Camelia Adina Hora (born 5 September 1986), also known as Kamelia, is a Romanian pop-dance singer and songwriter.

==Career==
Born in Ștei and raised in Timișoara, she started to sing when she was 14 years old and had a band called D.G.TAL, with her brother, the composer and producer George Hora, with whom she owns a music studio (Studio 66).

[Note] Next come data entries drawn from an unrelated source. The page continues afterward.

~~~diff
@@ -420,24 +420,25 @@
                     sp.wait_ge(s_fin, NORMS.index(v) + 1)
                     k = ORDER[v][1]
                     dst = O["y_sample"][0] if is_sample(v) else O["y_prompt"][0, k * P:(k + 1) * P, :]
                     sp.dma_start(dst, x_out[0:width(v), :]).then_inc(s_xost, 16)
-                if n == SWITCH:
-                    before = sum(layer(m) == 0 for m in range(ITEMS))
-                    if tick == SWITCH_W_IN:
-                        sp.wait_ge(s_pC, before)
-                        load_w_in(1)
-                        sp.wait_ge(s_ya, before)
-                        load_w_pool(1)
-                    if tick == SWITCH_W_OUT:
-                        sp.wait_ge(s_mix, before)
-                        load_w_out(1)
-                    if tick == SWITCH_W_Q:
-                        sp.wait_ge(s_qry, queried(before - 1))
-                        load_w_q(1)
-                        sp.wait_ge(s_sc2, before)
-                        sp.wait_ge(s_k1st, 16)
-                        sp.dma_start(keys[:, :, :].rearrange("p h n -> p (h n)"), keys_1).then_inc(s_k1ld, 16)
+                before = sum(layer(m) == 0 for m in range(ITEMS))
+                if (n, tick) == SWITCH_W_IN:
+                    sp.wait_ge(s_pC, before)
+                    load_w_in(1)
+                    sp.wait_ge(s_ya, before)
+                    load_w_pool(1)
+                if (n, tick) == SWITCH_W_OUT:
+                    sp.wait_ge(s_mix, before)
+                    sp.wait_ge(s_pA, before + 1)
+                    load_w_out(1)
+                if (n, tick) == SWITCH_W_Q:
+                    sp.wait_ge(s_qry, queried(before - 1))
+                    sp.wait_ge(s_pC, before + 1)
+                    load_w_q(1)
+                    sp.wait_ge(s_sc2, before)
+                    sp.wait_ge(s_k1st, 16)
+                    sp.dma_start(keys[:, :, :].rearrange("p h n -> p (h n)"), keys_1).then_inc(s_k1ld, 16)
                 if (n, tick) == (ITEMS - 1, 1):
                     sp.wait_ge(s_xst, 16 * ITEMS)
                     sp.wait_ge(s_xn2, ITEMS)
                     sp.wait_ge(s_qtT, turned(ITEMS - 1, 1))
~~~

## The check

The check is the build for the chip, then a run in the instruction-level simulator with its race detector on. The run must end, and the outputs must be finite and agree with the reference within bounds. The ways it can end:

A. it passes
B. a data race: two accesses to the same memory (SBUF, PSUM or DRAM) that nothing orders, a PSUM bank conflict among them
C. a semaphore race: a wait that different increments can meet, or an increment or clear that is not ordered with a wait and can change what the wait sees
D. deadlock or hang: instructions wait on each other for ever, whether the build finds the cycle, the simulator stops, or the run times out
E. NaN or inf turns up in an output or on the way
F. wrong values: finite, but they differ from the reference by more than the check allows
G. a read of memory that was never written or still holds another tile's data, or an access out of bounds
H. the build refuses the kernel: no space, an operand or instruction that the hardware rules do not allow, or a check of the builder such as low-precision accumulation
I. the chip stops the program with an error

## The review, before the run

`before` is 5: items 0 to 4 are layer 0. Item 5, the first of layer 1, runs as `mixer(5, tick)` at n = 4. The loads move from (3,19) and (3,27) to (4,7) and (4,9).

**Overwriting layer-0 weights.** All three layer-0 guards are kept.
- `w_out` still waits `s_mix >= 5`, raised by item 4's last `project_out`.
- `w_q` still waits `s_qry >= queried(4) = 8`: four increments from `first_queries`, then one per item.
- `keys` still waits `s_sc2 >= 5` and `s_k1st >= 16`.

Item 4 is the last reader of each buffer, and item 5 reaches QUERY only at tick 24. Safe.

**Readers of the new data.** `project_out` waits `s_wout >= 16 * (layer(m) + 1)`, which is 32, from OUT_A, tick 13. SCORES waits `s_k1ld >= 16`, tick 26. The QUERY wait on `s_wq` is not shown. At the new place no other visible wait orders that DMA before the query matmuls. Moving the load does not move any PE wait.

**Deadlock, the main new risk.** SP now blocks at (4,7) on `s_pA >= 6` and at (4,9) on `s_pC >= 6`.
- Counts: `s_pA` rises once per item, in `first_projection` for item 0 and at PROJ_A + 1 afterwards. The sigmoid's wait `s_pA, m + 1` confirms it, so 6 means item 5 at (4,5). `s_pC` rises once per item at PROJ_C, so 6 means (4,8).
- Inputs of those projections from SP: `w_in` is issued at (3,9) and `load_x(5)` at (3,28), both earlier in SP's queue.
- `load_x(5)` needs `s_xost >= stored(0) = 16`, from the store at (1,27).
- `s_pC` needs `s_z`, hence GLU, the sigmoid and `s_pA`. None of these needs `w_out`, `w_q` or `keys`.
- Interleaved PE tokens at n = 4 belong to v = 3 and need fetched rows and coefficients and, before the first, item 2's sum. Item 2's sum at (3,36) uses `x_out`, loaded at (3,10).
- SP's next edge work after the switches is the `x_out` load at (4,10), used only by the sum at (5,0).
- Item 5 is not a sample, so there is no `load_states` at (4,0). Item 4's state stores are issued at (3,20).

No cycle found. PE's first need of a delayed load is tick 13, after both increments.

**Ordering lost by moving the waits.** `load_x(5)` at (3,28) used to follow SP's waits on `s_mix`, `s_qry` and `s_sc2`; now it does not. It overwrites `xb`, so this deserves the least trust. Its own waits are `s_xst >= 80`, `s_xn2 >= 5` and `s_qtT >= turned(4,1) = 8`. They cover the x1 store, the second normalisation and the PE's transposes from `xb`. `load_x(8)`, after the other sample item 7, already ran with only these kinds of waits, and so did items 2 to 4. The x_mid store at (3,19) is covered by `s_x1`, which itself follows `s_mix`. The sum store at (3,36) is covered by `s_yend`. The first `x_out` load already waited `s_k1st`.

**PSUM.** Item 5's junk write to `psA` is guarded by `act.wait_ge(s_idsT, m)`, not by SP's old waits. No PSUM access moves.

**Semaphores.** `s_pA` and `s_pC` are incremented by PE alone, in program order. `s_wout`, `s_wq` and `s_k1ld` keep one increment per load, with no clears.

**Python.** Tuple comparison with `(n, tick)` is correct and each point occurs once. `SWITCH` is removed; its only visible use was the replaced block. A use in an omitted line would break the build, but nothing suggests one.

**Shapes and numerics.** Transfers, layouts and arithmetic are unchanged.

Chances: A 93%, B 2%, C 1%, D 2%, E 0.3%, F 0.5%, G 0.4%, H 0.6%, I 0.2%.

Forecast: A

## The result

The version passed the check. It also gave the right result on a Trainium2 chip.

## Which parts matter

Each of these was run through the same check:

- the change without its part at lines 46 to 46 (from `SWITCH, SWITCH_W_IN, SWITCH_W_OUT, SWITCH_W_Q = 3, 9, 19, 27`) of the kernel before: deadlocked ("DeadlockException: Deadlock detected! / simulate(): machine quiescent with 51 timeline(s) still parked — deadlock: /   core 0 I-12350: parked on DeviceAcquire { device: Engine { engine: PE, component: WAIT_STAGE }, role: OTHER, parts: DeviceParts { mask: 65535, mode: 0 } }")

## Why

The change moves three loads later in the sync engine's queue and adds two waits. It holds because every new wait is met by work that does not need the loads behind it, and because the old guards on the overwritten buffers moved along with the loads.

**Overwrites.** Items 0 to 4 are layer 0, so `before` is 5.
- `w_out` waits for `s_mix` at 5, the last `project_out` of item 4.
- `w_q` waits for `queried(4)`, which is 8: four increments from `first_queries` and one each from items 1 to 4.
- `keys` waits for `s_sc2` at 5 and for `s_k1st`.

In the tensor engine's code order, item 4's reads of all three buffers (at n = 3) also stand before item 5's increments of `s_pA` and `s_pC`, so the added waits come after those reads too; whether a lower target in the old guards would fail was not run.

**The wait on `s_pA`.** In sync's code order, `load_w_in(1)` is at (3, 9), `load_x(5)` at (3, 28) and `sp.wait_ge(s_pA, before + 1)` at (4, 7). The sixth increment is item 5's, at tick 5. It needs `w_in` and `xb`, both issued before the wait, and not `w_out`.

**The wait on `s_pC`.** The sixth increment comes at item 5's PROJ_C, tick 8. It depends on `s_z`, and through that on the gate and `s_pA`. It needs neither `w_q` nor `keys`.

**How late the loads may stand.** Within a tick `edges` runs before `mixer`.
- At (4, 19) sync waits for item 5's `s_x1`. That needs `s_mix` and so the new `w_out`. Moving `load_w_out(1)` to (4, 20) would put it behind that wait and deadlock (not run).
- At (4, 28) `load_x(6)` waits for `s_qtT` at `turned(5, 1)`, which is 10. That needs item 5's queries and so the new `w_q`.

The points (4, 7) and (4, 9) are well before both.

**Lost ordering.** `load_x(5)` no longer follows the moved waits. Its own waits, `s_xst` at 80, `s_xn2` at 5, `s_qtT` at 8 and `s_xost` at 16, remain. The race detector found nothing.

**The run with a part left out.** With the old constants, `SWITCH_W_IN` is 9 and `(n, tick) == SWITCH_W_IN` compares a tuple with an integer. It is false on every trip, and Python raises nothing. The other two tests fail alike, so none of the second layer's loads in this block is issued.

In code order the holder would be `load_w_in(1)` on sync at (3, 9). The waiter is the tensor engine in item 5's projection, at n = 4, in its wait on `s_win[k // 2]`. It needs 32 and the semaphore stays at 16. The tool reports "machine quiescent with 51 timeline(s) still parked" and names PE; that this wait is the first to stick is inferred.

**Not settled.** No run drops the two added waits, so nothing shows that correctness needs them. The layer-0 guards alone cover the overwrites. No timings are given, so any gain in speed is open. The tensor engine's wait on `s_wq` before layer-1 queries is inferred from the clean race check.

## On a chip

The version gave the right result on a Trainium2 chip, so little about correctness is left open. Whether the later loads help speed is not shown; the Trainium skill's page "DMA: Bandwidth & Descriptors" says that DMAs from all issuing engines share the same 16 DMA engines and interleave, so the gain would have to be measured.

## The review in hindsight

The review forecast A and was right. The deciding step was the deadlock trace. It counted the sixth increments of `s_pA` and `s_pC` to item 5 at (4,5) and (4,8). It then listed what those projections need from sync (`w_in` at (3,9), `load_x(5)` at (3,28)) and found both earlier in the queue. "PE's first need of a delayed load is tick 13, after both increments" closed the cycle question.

Kamelia participated at the Megastar contest (2006–2007), and took part in one of the tours of the Romanian band Simplu.

Kamelia became widely known in Romania after a collaboration with the rapper Puya and George Hora. In 2009, the song "Change" reached position 19 among top 100 most rotated songs in Romania, and in 2010 the same song reached position 48. In the same year, 2010, song "V.I.P." in collaboration with Puya reached position 21.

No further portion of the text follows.